[THE INPUT Boundary: Start]

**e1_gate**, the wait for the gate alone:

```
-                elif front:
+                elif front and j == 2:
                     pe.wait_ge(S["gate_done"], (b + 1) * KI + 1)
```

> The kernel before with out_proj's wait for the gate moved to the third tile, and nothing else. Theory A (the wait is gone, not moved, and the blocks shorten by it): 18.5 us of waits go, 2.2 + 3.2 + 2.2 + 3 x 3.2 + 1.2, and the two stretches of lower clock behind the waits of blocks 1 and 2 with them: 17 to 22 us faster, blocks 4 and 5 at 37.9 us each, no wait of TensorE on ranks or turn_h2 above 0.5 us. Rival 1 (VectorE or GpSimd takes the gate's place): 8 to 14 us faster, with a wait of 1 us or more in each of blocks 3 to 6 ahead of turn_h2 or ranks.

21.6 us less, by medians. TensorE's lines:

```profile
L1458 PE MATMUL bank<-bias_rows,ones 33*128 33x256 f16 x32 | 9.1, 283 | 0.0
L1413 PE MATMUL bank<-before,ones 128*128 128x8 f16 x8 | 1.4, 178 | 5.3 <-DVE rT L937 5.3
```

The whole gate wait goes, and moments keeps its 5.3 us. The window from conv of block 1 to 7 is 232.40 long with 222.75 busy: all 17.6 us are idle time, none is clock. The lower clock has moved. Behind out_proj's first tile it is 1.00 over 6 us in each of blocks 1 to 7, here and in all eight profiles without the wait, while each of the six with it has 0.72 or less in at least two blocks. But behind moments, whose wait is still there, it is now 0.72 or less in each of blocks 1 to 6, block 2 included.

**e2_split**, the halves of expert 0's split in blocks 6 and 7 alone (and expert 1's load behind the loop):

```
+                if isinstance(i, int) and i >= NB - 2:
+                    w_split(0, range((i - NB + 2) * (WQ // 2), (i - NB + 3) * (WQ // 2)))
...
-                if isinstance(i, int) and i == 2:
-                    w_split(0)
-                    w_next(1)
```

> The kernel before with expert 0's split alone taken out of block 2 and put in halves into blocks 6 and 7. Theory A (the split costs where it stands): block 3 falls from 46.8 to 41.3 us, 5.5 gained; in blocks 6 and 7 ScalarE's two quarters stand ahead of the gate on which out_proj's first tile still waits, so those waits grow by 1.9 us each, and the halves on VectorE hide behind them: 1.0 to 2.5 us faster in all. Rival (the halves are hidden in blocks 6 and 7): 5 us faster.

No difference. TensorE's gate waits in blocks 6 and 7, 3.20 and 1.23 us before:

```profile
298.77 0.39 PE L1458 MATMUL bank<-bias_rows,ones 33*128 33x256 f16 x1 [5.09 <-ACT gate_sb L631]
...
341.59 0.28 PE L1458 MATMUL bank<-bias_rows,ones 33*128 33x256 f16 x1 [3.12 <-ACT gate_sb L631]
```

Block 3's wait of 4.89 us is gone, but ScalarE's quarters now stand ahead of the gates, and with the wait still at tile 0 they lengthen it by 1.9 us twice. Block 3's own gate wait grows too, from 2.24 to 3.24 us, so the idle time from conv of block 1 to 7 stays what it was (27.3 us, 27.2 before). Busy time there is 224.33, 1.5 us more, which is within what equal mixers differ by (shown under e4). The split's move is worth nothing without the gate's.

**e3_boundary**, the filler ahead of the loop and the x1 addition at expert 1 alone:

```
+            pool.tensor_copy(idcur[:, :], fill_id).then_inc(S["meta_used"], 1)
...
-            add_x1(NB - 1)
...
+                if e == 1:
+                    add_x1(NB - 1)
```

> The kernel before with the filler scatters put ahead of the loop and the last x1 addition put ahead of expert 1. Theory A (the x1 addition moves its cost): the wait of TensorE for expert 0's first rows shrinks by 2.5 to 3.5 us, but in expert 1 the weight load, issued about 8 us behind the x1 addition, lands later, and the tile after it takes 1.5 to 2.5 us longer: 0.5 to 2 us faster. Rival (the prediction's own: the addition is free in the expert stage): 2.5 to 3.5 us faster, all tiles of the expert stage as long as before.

[THE INPUT Boundary: End]
[THE INPUT Boundary: Start]

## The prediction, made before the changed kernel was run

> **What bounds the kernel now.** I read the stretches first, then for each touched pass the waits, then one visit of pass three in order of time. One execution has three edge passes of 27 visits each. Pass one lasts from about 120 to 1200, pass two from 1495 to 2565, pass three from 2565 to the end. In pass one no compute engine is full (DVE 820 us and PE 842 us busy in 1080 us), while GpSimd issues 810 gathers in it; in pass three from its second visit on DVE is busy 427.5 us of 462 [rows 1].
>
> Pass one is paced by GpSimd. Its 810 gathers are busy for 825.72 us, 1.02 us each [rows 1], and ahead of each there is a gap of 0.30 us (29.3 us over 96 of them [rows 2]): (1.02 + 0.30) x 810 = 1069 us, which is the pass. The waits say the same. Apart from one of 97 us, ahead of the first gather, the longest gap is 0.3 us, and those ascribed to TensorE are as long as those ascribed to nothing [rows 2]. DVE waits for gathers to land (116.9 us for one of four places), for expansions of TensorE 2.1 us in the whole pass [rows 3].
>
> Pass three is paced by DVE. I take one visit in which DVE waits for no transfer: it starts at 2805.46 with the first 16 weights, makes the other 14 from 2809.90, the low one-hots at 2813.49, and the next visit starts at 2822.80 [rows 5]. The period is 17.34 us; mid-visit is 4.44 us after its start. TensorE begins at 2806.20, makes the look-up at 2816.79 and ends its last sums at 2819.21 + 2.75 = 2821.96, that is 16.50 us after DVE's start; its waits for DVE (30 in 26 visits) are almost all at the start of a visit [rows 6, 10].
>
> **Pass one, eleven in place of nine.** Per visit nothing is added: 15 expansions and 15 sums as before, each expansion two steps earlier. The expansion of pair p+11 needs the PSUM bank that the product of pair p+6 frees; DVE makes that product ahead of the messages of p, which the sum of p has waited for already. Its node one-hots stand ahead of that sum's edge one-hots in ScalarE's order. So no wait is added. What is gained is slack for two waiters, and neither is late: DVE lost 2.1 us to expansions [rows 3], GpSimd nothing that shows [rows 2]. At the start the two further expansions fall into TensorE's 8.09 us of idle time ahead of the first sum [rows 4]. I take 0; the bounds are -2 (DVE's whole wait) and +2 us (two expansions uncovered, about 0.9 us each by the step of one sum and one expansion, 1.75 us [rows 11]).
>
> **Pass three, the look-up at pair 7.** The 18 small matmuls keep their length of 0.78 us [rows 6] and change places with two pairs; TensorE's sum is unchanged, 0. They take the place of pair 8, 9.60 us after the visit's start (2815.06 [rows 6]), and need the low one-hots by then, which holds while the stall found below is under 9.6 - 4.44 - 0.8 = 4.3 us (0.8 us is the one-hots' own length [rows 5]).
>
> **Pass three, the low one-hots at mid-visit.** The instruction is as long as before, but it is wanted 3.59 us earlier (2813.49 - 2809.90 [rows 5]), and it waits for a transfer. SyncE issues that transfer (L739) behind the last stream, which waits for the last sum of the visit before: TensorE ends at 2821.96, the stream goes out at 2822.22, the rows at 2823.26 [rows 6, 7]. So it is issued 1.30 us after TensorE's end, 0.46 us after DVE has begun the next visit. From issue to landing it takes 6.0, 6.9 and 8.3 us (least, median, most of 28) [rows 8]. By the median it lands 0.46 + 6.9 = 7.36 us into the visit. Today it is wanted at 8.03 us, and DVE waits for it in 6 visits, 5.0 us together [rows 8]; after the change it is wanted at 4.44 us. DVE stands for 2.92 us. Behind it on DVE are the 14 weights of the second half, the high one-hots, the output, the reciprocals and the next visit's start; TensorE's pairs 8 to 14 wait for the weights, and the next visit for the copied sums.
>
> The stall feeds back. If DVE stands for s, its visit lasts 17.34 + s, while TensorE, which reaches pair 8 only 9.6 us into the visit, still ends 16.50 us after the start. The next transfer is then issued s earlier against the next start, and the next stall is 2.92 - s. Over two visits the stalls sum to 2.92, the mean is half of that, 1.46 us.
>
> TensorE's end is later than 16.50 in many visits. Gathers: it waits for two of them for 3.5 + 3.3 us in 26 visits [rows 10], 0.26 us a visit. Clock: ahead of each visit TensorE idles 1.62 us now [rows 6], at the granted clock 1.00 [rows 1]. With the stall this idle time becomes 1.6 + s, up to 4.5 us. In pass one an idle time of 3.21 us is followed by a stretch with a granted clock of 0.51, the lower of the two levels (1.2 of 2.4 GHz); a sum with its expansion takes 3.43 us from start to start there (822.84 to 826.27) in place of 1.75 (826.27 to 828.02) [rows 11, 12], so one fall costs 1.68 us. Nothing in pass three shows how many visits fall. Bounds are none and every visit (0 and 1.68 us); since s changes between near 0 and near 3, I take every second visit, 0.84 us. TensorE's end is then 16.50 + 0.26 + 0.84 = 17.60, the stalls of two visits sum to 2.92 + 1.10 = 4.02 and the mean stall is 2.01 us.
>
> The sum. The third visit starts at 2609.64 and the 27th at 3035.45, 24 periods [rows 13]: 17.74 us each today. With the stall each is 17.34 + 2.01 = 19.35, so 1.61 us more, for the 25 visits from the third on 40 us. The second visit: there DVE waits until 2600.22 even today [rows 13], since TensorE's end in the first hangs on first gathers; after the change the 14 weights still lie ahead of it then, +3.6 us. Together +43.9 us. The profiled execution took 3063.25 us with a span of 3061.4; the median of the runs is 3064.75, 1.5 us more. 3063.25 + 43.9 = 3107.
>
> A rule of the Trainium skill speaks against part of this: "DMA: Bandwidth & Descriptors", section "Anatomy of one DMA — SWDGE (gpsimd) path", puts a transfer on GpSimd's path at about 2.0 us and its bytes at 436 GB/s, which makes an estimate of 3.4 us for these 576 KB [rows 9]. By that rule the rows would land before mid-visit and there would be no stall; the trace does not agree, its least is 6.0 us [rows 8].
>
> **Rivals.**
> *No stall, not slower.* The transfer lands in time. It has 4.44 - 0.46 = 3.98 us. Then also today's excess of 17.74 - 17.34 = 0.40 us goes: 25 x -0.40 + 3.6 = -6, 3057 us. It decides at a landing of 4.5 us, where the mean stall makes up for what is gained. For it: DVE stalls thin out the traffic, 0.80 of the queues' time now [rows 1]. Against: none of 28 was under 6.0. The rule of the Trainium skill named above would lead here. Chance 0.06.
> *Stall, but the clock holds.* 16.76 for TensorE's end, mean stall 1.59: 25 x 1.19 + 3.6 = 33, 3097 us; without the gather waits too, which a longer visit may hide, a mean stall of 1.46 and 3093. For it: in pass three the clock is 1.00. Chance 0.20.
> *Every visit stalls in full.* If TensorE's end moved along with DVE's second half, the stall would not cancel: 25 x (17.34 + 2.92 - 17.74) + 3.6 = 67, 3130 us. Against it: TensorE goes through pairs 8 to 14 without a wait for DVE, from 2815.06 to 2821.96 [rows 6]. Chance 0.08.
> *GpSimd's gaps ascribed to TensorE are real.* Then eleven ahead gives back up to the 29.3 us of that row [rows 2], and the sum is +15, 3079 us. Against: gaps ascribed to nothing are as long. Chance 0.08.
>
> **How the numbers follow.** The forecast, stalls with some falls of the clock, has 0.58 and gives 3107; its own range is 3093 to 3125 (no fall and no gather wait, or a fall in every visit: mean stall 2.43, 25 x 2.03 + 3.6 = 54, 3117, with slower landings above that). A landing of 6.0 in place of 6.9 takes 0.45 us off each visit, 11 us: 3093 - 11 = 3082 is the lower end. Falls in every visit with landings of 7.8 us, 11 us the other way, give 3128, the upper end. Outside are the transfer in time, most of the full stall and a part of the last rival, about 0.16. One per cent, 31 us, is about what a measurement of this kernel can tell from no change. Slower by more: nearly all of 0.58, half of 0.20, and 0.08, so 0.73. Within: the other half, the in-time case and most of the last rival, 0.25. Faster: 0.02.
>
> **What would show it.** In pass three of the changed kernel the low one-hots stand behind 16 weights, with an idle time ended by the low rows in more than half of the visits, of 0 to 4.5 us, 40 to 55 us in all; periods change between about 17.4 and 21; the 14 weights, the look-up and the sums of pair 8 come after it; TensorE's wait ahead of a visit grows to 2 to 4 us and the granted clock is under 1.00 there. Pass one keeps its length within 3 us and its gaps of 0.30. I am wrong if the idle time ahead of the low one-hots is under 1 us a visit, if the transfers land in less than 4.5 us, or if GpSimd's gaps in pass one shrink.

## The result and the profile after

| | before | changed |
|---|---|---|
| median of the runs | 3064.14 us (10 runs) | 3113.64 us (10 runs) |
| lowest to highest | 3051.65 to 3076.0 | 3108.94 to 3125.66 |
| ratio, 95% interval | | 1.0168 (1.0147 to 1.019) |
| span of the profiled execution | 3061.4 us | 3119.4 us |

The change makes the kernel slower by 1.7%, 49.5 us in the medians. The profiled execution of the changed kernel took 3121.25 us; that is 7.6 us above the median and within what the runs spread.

[THE INPUT Boundary: End]
[THE INPUT Boundary: Start]

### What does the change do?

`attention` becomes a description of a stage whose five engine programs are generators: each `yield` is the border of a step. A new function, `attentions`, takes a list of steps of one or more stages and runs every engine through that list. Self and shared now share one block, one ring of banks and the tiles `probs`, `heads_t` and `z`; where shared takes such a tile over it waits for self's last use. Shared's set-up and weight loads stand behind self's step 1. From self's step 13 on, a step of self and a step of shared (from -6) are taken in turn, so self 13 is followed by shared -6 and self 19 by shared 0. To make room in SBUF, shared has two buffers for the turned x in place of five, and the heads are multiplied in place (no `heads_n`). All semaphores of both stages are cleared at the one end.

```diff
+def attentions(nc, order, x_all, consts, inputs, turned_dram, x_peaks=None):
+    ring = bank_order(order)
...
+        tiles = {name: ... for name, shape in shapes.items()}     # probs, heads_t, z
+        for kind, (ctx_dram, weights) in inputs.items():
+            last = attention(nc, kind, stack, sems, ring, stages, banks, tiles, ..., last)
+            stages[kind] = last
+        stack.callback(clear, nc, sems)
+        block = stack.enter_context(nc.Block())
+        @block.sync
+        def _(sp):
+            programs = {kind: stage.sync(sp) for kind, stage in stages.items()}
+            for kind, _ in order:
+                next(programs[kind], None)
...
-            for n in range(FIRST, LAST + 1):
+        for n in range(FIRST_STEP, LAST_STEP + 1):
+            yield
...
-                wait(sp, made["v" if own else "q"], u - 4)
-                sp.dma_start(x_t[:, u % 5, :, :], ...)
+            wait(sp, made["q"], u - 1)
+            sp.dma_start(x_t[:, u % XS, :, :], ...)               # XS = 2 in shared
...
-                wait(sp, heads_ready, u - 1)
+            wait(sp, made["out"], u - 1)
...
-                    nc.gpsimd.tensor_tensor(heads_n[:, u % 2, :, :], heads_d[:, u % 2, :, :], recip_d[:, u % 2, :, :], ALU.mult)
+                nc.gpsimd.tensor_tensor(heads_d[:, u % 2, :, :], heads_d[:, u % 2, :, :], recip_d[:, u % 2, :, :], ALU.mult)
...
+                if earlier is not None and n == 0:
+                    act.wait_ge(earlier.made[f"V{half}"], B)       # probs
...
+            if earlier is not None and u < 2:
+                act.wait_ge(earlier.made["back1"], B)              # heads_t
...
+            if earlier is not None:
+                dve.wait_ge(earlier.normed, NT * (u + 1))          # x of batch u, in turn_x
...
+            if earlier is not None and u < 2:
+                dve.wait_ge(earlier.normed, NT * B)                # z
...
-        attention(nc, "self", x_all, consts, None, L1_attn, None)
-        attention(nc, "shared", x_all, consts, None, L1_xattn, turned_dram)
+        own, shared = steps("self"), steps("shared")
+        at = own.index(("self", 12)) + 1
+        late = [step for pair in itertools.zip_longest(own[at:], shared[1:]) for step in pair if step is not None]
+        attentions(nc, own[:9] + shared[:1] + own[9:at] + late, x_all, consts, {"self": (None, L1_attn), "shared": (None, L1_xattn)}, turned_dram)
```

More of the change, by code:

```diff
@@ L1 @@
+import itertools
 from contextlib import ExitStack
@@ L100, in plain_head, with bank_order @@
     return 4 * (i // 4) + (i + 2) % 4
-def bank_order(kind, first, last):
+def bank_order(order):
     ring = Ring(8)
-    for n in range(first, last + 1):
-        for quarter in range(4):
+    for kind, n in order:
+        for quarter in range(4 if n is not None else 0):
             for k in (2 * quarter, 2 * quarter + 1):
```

[THE INPUT Boundary: End]

*WHAT NEEDS TO BE DONE*.
Go through the records above, find each line with the string "eleven", and copy it.

*EXERCISE RESULT*.
> **Pass one, eleven in place of nine.** Per visit nothing is added: 15 expansions and 15 sums as before, each expansion two steps earlier. The expansion of pair p+11 needs the PSUM bank that the product of pair p+6 frees; DVE makes that product ahead of the messages of p, which the sum of p has waited for already. Its node one-hots stand ahead of that sum's edge one-hots in ScalarE's order. So no wait is added. What is gained is slack for two waiters, and neither is late: DVE lost 2.1 us to expansions [rows 3], GpSimd nothing that shows [rows 2]. At the start the two further expansions fall into TensorE's 8.09 us of idle time ahead of the first sum [rows 4]. I take 0; the bounds are -2 (DVE's whole wait) and +2 us (two expansions uncovered, about 0.9 us each by the step of one sum and one expansion, 1.75 us [rows 11]).
> *GpSimd's gaps ascribed to TensorE are real.* Then eleven ahead gives back up to the 29.3 us of that row [rows 2], and the sum is +15, 3079 us. Against: gaps ascribed to nothing are as long. Chance 0.08.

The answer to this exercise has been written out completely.